Those Who Don’t Jump Will Never Fly

There are two striking elements to the Court of Appeal’s decision in the case ofJump Trading International v Couture.
 
First, the case is an important challenge to the ubiquitous urban myth that a court will never uphold a restrictive covenant which lasts over 12 months. In fact, the reality is that the maximum period of restraint is fact sensitive and must be determined by reference to the employer’s legitimate interests, as the Jump Trading case neatly illustrates. 
 
Mr Couture was employed by Jump Trading as a quantitative researcher in algorithmic trading. He was a senior employee who was on a 12- month notice period. When he resigned on 30 March 2022, Jump Trading exercised its contractual right to place him on garden leave. They also informed him that they would expect him to abide by the terms of his restrictive covenant which included a 12-month non-compete provision which started to run after the 12-month notice period expired (with no off-setting for time spent on garden leave).


"The first issue to be considered by the Court was whether the covenant was potentially enforceable. The Court recognised that the period of restraint was unusually long, but did not find that this was fatal to the enforceability of the covenant."
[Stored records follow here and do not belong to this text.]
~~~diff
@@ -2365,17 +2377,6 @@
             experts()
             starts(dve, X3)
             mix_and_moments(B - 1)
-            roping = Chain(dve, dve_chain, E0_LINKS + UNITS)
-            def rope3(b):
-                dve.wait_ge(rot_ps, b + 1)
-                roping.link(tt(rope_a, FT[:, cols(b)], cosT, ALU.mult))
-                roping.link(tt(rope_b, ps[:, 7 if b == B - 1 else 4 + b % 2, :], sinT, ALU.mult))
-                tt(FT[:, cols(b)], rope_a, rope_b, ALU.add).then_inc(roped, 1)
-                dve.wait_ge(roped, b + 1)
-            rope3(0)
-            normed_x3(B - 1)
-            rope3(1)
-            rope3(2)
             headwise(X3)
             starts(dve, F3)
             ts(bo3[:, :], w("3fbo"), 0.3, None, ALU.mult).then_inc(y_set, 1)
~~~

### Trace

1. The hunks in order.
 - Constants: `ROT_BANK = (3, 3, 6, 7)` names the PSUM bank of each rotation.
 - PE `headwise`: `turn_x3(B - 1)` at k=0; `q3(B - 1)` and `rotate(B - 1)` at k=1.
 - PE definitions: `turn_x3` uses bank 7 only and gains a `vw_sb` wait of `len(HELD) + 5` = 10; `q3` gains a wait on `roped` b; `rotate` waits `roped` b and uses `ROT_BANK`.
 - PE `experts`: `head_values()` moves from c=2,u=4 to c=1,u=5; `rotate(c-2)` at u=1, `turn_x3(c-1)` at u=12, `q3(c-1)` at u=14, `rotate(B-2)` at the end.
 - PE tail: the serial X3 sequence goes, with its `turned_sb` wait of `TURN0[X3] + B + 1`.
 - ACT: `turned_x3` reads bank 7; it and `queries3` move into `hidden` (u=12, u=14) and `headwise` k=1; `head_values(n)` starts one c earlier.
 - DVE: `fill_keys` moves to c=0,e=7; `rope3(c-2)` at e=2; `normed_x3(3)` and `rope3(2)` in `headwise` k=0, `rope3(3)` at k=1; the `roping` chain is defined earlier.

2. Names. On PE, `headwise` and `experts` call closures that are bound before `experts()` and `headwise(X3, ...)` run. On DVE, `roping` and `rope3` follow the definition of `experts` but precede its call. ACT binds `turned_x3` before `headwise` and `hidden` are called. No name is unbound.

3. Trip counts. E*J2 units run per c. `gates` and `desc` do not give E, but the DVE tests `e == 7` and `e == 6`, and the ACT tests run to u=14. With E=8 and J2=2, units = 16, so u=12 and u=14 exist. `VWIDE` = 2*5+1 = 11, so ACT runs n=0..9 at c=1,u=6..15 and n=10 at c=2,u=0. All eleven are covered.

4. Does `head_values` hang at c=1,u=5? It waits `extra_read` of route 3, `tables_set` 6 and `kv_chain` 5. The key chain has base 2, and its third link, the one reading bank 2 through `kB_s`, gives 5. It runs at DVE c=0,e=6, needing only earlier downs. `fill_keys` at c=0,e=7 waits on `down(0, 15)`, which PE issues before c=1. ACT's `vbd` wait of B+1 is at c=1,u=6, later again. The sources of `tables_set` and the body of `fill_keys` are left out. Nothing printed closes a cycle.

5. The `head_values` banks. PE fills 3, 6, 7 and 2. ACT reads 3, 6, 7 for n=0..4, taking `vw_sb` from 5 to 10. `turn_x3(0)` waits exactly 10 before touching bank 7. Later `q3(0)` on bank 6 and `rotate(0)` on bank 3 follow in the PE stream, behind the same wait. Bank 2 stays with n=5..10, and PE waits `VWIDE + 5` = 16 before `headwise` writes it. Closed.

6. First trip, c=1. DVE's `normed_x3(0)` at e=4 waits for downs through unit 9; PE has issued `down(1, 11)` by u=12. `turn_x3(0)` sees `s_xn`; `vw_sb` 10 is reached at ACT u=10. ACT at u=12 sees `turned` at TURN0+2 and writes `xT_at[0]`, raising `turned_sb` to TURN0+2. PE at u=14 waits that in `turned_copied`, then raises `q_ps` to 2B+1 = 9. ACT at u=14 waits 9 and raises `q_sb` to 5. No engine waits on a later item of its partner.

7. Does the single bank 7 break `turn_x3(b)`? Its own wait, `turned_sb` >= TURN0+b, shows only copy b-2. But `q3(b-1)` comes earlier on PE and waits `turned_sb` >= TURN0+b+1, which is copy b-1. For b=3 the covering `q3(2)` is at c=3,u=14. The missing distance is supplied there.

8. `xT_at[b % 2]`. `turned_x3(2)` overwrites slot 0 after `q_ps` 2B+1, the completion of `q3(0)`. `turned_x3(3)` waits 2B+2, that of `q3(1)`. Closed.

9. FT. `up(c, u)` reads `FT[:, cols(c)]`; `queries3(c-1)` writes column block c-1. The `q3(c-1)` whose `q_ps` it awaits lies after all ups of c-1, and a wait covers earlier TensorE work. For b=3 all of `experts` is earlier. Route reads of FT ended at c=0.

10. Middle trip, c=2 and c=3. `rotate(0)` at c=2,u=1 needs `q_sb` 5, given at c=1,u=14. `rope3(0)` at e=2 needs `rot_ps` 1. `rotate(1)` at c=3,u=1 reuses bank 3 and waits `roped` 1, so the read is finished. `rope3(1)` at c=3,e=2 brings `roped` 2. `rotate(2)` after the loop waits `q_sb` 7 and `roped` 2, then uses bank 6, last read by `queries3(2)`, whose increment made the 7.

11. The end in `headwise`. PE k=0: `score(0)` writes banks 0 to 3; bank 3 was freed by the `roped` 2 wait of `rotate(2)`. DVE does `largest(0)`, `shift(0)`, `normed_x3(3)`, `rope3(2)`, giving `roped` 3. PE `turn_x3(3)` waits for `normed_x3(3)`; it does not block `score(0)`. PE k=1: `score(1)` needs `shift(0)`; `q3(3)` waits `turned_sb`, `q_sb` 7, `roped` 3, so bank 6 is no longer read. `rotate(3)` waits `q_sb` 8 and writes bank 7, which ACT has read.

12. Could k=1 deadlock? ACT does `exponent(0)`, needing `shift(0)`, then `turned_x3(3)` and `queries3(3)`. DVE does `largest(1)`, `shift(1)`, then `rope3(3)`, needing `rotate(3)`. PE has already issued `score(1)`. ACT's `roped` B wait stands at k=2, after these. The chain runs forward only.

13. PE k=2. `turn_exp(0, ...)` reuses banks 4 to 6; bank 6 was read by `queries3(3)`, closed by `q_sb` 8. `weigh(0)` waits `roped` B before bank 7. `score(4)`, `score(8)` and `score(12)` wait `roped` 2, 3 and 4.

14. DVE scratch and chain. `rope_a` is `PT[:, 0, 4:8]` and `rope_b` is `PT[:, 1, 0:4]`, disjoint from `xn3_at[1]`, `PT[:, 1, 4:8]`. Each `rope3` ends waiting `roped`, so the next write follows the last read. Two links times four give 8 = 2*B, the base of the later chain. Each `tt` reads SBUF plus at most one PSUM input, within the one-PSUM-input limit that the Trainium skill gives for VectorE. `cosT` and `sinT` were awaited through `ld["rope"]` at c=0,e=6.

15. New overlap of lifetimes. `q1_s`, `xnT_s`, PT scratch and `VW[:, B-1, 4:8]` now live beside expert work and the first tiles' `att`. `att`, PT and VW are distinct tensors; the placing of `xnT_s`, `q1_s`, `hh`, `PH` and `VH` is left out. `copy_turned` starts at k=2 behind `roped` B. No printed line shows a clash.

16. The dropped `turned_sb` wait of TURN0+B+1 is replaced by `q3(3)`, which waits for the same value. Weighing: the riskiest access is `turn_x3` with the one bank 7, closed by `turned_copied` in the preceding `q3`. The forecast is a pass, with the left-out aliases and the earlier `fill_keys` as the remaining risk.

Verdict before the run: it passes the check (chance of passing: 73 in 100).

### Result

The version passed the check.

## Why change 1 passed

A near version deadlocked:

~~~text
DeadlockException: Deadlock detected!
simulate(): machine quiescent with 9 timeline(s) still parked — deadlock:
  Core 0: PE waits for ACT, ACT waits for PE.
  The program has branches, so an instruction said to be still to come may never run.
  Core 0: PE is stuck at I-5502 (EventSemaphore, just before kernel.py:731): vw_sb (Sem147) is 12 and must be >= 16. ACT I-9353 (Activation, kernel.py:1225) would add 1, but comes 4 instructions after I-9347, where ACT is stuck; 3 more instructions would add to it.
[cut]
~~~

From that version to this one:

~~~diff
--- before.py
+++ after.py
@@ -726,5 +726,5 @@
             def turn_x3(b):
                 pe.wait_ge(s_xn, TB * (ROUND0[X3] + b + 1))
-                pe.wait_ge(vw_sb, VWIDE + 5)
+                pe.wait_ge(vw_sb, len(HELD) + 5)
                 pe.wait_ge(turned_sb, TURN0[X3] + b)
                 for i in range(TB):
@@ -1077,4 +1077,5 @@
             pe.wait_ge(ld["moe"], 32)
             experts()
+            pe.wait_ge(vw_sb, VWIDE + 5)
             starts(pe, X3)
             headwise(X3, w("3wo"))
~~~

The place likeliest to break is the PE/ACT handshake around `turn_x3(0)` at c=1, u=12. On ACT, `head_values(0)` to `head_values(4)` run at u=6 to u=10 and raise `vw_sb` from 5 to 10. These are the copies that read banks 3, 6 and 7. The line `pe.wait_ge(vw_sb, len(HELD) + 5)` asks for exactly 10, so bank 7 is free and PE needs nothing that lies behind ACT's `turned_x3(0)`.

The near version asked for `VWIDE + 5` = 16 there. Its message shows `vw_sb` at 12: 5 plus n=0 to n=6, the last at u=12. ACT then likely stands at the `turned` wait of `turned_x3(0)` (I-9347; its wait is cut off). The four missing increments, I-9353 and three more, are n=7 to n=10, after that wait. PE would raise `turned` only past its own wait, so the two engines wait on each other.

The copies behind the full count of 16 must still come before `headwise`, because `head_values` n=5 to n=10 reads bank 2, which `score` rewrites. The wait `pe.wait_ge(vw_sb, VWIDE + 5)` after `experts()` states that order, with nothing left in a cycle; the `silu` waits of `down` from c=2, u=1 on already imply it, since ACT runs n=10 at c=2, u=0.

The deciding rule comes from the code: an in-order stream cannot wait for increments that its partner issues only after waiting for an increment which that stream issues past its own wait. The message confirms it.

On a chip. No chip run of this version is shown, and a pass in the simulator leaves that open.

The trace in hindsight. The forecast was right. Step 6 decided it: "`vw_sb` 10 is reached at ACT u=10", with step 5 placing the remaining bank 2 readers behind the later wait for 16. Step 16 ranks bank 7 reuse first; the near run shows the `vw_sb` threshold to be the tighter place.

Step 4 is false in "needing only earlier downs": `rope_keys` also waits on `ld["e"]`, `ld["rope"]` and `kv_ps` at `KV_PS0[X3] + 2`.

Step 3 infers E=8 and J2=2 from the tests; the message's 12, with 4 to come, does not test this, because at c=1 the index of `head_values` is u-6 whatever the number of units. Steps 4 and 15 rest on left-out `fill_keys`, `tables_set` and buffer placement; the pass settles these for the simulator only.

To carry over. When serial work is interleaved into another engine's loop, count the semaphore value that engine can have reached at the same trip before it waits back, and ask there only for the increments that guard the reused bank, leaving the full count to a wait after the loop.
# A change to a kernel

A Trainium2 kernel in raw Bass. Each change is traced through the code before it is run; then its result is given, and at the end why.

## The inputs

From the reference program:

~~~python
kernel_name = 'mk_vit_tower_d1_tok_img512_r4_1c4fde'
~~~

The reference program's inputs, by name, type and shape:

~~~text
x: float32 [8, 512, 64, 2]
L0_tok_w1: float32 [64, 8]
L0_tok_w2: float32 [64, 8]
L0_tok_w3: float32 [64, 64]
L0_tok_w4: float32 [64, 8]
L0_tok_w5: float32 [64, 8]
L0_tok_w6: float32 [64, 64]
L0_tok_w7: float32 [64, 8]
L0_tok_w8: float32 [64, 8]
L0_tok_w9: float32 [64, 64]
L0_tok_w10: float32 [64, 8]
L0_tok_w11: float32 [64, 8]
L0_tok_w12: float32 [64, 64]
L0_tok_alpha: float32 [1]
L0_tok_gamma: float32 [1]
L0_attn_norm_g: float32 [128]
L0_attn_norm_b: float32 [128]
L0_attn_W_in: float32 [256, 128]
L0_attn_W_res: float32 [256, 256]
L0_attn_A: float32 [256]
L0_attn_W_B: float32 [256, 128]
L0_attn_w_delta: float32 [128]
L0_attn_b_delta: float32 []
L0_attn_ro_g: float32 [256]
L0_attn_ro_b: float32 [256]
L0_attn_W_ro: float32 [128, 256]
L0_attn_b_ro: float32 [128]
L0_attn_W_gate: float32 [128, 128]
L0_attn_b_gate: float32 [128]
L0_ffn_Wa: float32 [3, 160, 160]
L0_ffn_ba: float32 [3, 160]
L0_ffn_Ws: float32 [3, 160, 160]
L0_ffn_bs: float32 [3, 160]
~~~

Mr Couture objected to this, believing the aggregate 2-year period of restraint to be unreasonable. On 12 July 2022, he informed Jump Trading that he would be joining a competitor when his notice period expired . There was an initial flurry of correspondence, with Jump Trading asserting that Mr Couture would be in breach of covenant if he joined a competitor. This culminated in a ‘final’ letter on the matter from Mr Couture in November 2022 where he made his intentions clear and repeated that he did not believe that he would be in breach.
 
Nothing then happened until 6 March 2023, when Jump Trading replied to Mr Couture’s previous letter to reiterate their view that he would be in breach if he joined a competitor. Jump Trading then applied for an injunction to prevent Mr Couture from working for the competitor. The proceedings were served on 14 April 2023, by which time Mr Couture had already started working for the competitor.
 
The first issue to be considered by the Court was whether the covenant was potentially enforceable. The Court recognised that the period of restraint was unusually long, but did not find that this was fatal to the enforceability of the covenant. Rather, they determined that the matter was fact specific and gave rise to a serious issue to be tried (which is one of the factors to be considered when deciding whether to grant an injunction). It is noteworthy that Jump Trading asserted that the confidential information surrounding the algorithms had a shelf life of 2 years. This would obviously need to be tested and evidence adduced, but if the argument held up then it would certainly seem to be possible that the 2-year restraint may be upheld at a full trial.


"This will leave businesses such as Jump Trading extremely vulnerable to their ‘secret sauce’ falling into the hands of their competitors. What do you think?"


Secondly, the case is illuminating in terms of the Court’s approach to the issue of delay in injunction cases. It seems that Jump Trading were in no hurry to push the button on legal proceedings. This is perhaps understandable in circumstances where Mr Couture remained their employee and was on garden leave. However, the Court described the delay as “stark”, highlighting that Jump Trading had first become aware of Mr Couture’s plans in July 2022. Indeed, the Court noted that it would have been open to Jump Trading to issue proceedings, get a speedy trial and have a final determination of the matter before Mr Couture started working for the competitor had they acted sooner. This would have done away with the need for an injunction application altogether. For this reason, the application failed (and an appeal to the Court of Appeal was unsuccessful).
 
Ultimately, this was a case where Jump Trading needed to jump to legal proceedings much more quickly. Their failure to do so meant that their case against Mr Couture never really took flight.
 
As ever, we’re interested in our readers’ views on this case, especially in the light of the government’s announcement that non-compete covenants are to be capped at 3 months post-termination. This will leave businesses such as Jump Trading extremely vulnerable to their ‘secret sauce’ falling into the hands of their competitors. What do you think?